“Come on Ndut. Lo bercanda kan?” Begitulah reaksi dari Bagas saat aku meneleponnya untuk memberitahukan bahwa aku baru saja mengundurkan diri dari perusahaan tambang emas dan tembaga terbesar di Indonesia yang beroperasi di Papua.
“Gue serius kok Gas dengan keputusan gue,” jawabku kalem sambil menyeruput hot caramel macchiato dari dalam tumbler ukuran tall milikku.
“So could you please explain why the hell you abruptly downgrade your career: from multinational gold mining company to a local engineering local company in Bandung?” tanya Bagas dengan nada nyinyir khas miliknya.
“Life is not always about chasing pots of gold Gas,” tanggapku kalem sambil memindahkan ponselku yang ketumpelkan di kuping kiriku ke kuping kananku.
“If it’s not about chasing pots of gold so what is it about then? Chasing a soul mate?” Bagas makin nyinyir.
Aku hanya tersenyum sebagai tanggapan walaupun percuma Bagas yang kini tengah berada di Gorontalo sana tidak bisa melihat senyum penuh kegetiran itu.
“Jangan bilang lo pindah ke Bandung karena lo masih penasaran sama Cerulean!” tembak Bagas.
Aku hanya terdiam mendengar nama Cerulean disebut.

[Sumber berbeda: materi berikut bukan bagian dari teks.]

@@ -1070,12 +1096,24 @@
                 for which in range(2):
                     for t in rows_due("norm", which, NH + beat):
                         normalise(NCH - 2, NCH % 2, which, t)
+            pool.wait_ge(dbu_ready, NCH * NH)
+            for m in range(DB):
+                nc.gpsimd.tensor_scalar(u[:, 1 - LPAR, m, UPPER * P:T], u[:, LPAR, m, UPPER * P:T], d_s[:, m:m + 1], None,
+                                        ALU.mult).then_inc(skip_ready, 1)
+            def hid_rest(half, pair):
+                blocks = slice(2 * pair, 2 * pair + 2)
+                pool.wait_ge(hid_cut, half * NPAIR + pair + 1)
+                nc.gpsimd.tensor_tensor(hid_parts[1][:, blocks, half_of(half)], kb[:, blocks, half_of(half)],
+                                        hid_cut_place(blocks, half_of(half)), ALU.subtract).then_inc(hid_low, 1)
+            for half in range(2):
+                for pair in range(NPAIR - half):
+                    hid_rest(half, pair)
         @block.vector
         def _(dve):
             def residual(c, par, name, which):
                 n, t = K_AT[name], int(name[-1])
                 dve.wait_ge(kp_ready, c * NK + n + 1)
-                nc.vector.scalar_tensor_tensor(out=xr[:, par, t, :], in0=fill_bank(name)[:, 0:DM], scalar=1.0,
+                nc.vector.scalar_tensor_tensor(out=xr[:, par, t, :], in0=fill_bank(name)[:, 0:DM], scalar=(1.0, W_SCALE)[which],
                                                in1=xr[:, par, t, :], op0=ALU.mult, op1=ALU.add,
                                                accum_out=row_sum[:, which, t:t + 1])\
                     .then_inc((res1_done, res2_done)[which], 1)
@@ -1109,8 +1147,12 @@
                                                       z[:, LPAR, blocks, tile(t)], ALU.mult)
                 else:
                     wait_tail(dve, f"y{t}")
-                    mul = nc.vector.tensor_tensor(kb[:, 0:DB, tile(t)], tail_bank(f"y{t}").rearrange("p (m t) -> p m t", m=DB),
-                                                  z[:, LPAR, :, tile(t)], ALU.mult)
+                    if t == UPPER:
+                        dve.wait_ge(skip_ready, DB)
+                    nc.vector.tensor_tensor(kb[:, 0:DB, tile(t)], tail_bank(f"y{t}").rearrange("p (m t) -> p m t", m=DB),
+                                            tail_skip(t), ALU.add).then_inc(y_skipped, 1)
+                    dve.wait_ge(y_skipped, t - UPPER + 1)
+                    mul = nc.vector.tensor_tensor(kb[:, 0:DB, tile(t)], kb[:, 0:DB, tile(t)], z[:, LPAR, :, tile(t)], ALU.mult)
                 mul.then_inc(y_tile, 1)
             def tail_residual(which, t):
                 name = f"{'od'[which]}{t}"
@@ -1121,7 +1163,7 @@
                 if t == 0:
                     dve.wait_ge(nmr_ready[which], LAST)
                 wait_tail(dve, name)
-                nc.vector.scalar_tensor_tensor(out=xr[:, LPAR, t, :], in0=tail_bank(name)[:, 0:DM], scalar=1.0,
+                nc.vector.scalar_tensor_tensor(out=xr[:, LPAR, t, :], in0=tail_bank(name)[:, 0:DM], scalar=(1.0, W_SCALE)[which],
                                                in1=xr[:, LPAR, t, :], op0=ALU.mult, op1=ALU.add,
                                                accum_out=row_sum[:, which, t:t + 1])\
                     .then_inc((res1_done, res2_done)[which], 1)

Ia adalah sahabat satu lingkaran pertemanan kami sejak sama-sama kuliah di jurusan teknik sipil di institut yang bertetanggaan dengan kebun binatang Bandung.
Walaupun sama-sama lulusan teknik sipil, kami bertiga menempuh jalur karir yang berbeda.
Bagas yang nggak sopan lulus duluan di antara kami bertiga, kini mendapatkan penempatan di Gorontalo oleh bank BUMN tempatnya mengikuti program ODP (Officer Development Program). Aku yang lulus di periode wisuda berikutnya langsung cabcus ke Papua karena lulus seleksi GDP (Graduate development Program) di perusahaan tambang emas dan tembaga yang beroperasi disana. Sedangkan Cerulian yang lulusnya paling akhir di antara kami memutuskan untuk stay di Bandung, meneruskan usaha kedai kopi yang telah menjadi warisan turun-temurun dari keluarga ayahnya.
Kedai kopi yang terletak di Dago Atas itulah yang merupakan tempat bermulanya pertemanan kami bertiga. Disana kami biasa menghabiskan waktu baik untuk sekedar nongkrong-nongkrong maupun berjibaku mengerjakan tugas dan laporan praktikum yang seabrek-abrek banyaknya. Di kedai kopi itulah aku jatuh cinta dengan Cerulean yang suatu kali menjadi barista yang membuatkanku secangkir chocolate espresso latte lengkap dengan latte art berbentuk kepala singa, karakter hewan favoritku, di atasnya.
“Halo Ndut! Ndut! Lo masih hidup kan disana?” ucap Bagas yang kesal akibat adanya dead air di percakapan telepon kami.
“Iya Gas masih.”
“Ndut, sebagai teman Cerulean memang orang yang super baik dan menyenangkan tapi bagaimanapun juga dia itu playboy yang gonta-ganti pacar cem gonta-ganti sempak. Dan lo tahu benar akan hal itu kan?”
“Yeah maybe he’s just still looking for his heart’s lonely missing piece Gas makanya dia labil gonta-ganti pacar gitu,” aku coba membela Cerulian walaupun apa yang dikatakan Bagas memang benar adanya.
Sebenarnya dulu aku sengaja menerima tawaran bekerja di Tembagapura, Papua untuk pergi sejauh-jauhnya dari Cerulean yang hobi banget gonta-ganti pacar. Aku yang terlalu konvenional harus memaksakan berpuas diri tetap berada di dalam lingkaran pertemanan kami karena aku terlalu takut menyampaikan perasaanku padanya.
Aku berharap jarak dan waktu bisa memudarkan apa yang kurasa pada Cerulian.. Ternyata aku salah. Beberapa minggu yang lalu, sore di Tembagapura sedang cerah-cerahnya. Langit biru tak berawan menaungi kota dengan curah hujan tertinggi di Indonesia itu. Aku sangat cinta birunya langit. Sama seperti rasa cintaku pada Cerulean yang kebetulan secara etymology bermakna semburat biru yang menyerupai warna langit.
AKu menarik mengambil nafas cukup dalam dan menghembuskannya pelan-pelan sebelum akhirnya melanjutkan, “Gas, I just want to be as close as possible to him. I still wait for the moment he will proclaim ‘Eureka’ for finding me as the lonely missing piece he looks for.”